The hippocampus is critical for the encoding and retrieval of episodic memories. During ongoing experience, the hippocampus exhibits activity patterns related to the current spatiotemporal context. How hippocampal firing patterns relate to the representation of mental maps important for behavioral and cognitive processes is still an open question. Here a series of experiments aimed to test how the hippocampus represents the spatiotemporal context of ongoing experience.
Extracellular recordings from the dorsal CA1 region of the hippocampus were collected from rats engaged in a blocked serial reversal object-association task. Behaviorally, rats did not utilize the temporal segregation between task blocks as a way to correctly match object valence and rather treated each block of trials as separate episodes. This lack of an alternating context was further uncovered in the neural coding of the rat’s hippocampal firing patterns. Furthermore, gradual drift in the hippocampal ensemble representation of experience was discovered, correlating with the temporal duration of the task and not the blocked organization of the behavioral paradigm.
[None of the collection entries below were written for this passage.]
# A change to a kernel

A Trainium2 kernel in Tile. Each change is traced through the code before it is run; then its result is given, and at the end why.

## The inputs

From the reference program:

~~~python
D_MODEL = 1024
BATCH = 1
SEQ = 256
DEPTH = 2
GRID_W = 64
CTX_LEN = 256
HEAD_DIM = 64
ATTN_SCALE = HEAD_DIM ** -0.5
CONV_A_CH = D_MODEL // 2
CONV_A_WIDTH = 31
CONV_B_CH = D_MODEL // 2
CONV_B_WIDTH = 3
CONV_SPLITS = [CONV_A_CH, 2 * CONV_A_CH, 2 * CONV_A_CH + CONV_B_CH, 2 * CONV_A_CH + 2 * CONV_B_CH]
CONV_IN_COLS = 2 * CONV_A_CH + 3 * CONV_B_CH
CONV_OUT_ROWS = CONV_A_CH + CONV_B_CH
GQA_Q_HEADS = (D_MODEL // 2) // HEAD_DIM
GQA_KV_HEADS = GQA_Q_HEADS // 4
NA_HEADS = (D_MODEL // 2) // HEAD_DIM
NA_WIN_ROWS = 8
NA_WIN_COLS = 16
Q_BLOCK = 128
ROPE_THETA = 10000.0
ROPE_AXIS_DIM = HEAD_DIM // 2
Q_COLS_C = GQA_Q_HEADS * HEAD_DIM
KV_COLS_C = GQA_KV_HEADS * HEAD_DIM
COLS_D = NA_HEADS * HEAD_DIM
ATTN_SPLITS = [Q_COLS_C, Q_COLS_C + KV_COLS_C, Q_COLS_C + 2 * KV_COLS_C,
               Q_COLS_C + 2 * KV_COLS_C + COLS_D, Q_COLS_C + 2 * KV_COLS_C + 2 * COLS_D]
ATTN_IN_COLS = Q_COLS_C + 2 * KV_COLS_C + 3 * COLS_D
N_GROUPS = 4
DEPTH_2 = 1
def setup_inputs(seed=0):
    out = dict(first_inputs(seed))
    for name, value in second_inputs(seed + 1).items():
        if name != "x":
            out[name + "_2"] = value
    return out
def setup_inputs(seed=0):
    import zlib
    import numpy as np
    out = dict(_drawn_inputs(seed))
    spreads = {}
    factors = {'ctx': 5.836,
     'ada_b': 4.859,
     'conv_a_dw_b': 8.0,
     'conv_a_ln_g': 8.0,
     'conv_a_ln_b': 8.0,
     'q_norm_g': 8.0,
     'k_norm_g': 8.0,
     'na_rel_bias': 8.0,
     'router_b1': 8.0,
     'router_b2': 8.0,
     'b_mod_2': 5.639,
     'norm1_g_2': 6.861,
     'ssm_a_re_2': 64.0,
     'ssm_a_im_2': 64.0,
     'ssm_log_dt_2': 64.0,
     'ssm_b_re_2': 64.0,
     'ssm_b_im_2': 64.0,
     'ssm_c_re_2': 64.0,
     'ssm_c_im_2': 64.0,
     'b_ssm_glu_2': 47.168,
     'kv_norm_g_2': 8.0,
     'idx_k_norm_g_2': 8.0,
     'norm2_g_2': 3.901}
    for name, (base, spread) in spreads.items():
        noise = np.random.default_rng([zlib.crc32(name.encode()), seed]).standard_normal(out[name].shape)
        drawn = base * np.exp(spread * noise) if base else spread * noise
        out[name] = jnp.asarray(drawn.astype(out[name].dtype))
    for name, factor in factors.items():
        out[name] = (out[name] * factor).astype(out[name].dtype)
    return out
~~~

In the next two experiments, extracellular recordings from dorsal CA1 were collected from rats traversing a linear track environment, with different environmental manipulations. During variable starting location recording sessions, it was found that positional coding by the hippocampal population was relative to starting location and that place field allocation was biased towards the reference frame at the start of the journey, demonstrating that hippocampal place fields are not uniformly distributed and express compressed activity patterns referenced to the beginning point of trajectories. During blocked manipulation of lighting condition, individual units showed preference to specific lighting conditions and the hippocampal population rapidly remapped between lights ‘ON’ and lights ‘OFF’ blocks of trials, suggesting that hippocampal maps of space are not solely governed by internal dynamics and that alterations in sensory input can modify hippocampal motifs of ongoing experience.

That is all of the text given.